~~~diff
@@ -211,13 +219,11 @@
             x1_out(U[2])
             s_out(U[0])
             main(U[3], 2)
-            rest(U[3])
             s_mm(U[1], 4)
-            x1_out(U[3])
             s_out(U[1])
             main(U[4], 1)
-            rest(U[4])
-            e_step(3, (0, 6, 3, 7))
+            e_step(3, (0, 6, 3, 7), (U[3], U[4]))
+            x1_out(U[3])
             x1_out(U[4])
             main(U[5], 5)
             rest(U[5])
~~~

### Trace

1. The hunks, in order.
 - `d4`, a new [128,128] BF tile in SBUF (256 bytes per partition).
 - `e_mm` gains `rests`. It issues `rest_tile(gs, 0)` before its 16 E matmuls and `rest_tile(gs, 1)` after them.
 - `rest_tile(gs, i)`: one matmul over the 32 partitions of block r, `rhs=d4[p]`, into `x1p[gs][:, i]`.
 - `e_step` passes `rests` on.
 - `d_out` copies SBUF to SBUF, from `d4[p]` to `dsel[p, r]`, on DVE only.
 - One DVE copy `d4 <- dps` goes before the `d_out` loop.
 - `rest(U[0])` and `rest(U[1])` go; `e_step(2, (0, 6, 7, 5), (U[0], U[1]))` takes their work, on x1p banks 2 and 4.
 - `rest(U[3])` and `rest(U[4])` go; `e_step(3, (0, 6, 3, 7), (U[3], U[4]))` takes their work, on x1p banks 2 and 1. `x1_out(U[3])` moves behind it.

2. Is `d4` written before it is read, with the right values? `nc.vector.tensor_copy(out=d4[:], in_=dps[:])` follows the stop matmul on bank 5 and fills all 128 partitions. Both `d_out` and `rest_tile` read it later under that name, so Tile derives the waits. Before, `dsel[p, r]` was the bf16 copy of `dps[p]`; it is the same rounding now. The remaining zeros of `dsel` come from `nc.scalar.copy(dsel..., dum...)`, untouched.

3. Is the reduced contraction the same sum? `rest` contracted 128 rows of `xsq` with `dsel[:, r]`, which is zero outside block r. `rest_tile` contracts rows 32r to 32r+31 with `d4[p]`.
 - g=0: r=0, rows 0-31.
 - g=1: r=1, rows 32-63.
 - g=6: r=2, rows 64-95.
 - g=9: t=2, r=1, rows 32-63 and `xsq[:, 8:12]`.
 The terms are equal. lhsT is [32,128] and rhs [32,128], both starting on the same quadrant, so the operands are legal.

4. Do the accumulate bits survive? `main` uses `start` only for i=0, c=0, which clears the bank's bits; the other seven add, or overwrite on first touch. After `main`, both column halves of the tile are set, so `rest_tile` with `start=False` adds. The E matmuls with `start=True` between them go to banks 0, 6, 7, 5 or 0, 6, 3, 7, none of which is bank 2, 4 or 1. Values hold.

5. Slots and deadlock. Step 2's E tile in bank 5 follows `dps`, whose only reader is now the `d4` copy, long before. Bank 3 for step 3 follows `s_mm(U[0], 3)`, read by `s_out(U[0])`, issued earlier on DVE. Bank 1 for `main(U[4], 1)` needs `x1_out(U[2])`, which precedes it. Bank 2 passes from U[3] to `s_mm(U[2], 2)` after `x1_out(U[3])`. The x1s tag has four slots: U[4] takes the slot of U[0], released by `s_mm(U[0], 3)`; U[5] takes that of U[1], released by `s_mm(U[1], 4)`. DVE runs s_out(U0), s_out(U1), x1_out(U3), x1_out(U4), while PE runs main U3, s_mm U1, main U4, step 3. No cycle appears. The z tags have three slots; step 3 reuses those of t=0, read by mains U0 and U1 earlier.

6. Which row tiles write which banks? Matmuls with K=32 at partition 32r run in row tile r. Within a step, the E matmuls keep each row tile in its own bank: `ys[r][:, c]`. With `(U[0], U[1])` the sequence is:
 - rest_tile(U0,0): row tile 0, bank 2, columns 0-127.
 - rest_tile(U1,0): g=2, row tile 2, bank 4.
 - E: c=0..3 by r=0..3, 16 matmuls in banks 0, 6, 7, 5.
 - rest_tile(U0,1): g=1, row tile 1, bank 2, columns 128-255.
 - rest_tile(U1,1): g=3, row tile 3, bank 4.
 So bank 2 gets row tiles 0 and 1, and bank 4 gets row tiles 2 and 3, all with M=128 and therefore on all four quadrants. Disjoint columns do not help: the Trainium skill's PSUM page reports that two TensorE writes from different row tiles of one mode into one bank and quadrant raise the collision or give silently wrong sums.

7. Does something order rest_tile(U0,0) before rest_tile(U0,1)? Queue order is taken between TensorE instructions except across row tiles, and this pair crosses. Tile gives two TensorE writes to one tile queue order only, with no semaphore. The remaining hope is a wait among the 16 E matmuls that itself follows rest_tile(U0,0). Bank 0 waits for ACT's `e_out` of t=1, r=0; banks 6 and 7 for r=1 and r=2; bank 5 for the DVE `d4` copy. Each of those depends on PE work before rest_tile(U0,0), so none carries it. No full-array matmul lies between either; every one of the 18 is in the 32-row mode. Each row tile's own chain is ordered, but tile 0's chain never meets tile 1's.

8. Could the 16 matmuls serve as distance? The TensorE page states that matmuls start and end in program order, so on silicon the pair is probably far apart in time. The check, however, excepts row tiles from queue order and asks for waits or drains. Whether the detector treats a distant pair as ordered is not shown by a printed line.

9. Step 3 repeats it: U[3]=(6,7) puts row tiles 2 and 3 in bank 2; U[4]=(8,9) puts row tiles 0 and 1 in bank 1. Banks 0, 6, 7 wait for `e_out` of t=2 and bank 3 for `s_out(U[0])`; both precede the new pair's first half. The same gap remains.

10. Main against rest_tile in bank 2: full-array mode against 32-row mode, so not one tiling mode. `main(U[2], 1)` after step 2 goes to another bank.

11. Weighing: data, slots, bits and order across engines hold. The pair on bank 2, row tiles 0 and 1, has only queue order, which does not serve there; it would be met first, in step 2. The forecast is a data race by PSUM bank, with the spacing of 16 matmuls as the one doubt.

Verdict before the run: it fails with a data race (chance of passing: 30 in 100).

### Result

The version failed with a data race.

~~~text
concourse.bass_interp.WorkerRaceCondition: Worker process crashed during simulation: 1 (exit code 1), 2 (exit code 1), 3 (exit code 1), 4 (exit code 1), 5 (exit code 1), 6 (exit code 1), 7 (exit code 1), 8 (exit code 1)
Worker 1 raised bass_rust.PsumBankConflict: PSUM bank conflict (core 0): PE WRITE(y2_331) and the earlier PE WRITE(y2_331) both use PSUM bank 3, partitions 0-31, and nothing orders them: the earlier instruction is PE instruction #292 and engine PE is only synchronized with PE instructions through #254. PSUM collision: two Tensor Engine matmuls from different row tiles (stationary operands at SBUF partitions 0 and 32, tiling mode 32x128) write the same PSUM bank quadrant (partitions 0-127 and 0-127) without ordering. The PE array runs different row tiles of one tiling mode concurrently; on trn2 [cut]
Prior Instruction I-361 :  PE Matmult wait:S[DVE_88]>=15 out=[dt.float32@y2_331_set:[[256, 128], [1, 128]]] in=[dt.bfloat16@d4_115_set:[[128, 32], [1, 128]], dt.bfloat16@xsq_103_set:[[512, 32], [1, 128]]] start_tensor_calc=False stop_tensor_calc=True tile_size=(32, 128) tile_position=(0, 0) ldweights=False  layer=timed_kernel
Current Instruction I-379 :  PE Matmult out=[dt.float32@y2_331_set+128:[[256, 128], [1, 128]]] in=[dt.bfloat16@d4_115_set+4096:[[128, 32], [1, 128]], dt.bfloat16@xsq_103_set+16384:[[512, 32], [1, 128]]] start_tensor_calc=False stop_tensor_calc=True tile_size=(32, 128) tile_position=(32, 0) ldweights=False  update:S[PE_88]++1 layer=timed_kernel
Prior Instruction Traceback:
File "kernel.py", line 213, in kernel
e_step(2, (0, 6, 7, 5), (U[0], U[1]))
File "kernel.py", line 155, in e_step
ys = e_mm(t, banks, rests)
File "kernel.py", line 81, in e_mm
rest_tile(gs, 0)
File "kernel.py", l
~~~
════════════════════
> _Aim of the exercise_: Give back exactly the lines starting at the one with "155, in e_step" and running to the end of the listing. Include both ends.

> _Response to this exercise_:
File "kernel.py", line 155, in e_step
ys = e_mm(t, banks, rests)
File "kernel.py", line 81, in e_mm
rest_tile(gs, 0)
File "kernel.py", l
~~~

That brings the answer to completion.